Mather is best known for his monumental translation of the early medieval Chinese prose collection, "Shih-shuo Hsin-yü: A New Account of Tales of the World" (Note: Published title in Wade–Giles. Title in modern Hanyu Pinyin: "Shìshuō xīnyǔ"; title in traditional Chinese characters: 世說新語.)

==Selected works==
- The Chinese-American Song and Game Book. New York: A.S. Barnes and Company, 1944.
- The Doctrine of Non-Duality in the Vimalakīrtinirdeśa Sūtra. Ph.D. dissertation. Berkeley, California: University of California, Berkeley, 1949.
- Mather, Richard B., 1913-2014 (author/translator). Biography of Lü Kuang: [Annotated translation of Chin shu 122]. Berkeley, California: University of California Press, 1959.
- Mather, Richard B. (trans.) (1976). "A New Account of Tales of the World (Shih-shuo Hsin-yü)" 2nd edition (2002), University of Michigan, Center for Chinese Studies.
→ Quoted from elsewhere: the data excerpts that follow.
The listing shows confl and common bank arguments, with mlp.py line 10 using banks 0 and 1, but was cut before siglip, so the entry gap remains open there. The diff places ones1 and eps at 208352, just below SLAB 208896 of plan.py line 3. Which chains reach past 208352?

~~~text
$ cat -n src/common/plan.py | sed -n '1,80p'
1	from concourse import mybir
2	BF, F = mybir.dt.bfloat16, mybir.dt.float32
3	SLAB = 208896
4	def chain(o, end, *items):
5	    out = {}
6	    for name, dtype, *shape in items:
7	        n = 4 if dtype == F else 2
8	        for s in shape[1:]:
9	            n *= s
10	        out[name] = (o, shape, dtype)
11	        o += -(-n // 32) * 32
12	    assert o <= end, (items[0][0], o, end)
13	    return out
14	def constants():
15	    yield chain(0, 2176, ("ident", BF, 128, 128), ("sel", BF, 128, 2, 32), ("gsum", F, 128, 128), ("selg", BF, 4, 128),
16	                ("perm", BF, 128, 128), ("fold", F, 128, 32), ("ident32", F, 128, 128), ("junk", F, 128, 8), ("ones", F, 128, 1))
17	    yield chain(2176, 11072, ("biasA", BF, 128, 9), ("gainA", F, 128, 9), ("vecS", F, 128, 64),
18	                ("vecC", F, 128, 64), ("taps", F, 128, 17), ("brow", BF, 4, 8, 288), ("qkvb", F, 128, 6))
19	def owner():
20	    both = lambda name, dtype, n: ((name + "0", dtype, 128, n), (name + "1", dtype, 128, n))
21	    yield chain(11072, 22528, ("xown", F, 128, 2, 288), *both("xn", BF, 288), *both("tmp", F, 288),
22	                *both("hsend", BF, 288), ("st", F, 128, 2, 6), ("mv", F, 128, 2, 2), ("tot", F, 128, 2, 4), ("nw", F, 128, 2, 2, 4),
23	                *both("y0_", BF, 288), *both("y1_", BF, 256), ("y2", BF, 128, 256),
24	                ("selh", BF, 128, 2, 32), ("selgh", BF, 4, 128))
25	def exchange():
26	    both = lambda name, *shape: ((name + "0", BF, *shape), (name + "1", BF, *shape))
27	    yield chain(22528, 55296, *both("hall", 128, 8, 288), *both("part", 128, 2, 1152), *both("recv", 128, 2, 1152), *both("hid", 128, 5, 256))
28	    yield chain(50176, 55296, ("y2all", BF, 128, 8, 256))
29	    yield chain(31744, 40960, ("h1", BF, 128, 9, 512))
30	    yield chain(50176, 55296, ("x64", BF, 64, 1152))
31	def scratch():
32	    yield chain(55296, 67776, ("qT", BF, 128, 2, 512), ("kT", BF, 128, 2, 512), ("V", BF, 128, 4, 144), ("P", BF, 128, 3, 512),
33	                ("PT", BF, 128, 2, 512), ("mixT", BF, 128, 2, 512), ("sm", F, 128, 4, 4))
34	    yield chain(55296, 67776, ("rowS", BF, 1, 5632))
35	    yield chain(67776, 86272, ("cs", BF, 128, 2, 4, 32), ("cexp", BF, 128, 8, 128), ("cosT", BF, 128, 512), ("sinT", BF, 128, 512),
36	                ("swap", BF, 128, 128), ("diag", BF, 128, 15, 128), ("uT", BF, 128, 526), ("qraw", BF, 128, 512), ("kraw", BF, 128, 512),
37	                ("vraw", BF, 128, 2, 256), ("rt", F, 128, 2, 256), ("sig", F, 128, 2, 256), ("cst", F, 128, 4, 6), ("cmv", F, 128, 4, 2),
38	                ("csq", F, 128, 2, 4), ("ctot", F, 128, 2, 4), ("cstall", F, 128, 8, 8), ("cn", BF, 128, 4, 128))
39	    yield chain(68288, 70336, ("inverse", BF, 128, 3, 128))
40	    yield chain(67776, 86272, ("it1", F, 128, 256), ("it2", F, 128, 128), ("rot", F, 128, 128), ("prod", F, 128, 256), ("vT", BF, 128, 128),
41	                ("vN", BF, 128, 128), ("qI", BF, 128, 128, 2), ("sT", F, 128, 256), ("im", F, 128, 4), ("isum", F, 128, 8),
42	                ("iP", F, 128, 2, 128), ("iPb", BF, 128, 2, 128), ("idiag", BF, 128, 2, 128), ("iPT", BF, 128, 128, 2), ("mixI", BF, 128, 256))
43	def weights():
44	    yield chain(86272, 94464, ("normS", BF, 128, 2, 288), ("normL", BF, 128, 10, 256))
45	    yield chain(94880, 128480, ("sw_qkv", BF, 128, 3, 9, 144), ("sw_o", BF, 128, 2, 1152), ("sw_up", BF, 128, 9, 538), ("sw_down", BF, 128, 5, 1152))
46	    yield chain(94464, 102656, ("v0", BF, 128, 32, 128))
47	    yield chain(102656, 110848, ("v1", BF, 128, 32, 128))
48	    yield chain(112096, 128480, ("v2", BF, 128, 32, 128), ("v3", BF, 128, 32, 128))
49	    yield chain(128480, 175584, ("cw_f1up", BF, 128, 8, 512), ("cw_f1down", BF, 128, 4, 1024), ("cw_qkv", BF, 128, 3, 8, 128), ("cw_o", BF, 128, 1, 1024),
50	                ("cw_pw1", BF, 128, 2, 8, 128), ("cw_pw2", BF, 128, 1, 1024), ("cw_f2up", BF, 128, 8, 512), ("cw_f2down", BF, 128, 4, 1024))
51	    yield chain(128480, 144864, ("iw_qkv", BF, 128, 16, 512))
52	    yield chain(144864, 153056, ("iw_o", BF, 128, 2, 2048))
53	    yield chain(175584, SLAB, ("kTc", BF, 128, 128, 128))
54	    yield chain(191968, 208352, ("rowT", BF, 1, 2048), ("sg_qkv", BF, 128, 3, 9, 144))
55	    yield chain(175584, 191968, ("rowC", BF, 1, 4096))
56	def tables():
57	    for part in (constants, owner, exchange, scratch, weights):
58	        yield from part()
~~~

ISBN 089264155X
- Mather, Richard B. (1988). "The Poet Shen Yüeh (441-513): The Reticent Marquis"
- Mather, Richard B. (2003). "The Age of Eternal Brilliance: Three Lyric Poets of the Yung-ming Era (483-493)"
- Mather, Richard B., 1913-2014 (author); Kindler, James M. (editor); August, Gary (artist); Bohr, P. Richard (Foreword author); Kindler, James M. (Afterword author). William Arnot Mather, American Missionary to China and Richard Burroughs Mather, Professor of Chinese: The Biography and Autobiography of a Father and a Son. Lewiston, New York: Edwin Mellen Press, 2010. One volume, 61 numbered pages; Illustrated with numerous black & white photographs, including the family portrait on the front cover; Index, pages 53–61. 8vo: original grey boards with black and red printing. ISBN 978-0-7734-1314-6.